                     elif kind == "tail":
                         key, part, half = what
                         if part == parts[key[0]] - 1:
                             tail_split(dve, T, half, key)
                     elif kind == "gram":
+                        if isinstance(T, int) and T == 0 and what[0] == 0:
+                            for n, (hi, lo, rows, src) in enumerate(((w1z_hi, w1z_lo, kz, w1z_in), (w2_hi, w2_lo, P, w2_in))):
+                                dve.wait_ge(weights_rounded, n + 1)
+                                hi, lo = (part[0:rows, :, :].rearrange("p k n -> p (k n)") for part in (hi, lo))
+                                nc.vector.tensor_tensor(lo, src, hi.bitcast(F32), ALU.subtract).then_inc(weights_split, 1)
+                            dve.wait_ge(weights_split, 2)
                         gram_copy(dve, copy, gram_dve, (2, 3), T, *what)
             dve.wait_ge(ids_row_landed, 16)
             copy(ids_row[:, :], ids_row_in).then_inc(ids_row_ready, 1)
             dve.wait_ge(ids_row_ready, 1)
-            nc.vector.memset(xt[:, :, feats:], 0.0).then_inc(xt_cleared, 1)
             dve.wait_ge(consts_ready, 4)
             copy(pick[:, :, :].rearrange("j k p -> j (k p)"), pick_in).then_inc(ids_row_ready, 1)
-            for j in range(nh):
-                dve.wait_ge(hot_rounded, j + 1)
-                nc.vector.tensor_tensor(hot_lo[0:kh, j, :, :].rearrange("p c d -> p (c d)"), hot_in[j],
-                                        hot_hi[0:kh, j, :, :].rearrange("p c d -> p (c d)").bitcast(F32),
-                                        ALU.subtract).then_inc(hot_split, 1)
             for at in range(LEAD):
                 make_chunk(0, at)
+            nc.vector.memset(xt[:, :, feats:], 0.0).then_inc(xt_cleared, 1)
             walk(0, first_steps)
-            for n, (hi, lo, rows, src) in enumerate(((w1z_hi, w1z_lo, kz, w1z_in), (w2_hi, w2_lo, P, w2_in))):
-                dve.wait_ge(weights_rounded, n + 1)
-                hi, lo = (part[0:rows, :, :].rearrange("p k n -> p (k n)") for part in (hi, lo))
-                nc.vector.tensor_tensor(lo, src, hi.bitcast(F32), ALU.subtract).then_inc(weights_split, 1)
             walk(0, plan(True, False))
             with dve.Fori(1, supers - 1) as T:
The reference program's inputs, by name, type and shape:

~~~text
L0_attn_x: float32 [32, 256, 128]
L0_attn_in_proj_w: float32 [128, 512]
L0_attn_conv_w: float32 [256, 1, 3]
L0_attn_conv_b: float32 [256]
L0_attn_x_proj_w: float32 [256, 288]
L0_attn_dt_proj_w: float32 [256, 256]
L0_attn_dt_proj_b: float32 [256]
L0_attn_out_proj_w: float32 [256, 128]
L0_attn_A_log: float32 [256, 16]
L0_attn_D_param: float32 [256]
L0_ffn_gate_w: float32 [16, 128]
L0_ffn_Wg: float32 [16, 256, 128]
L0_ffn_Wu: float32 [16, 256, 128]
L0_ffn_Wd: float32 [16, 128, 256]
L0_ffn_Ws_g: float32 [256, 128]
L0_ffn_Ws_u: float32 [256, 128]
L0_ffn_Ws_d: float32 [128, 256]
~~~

→ **Task to carry out**
Copy each line of the data that contains the word "what", leaving the other lines out.

→ **Result for this exercise**
                         key, part, half = what
+                        if isinstance(T, int) and T == 0 and what[0] == 0:
                         gram_copy(dve, copy, gram_dve, (2, 3), T, *what)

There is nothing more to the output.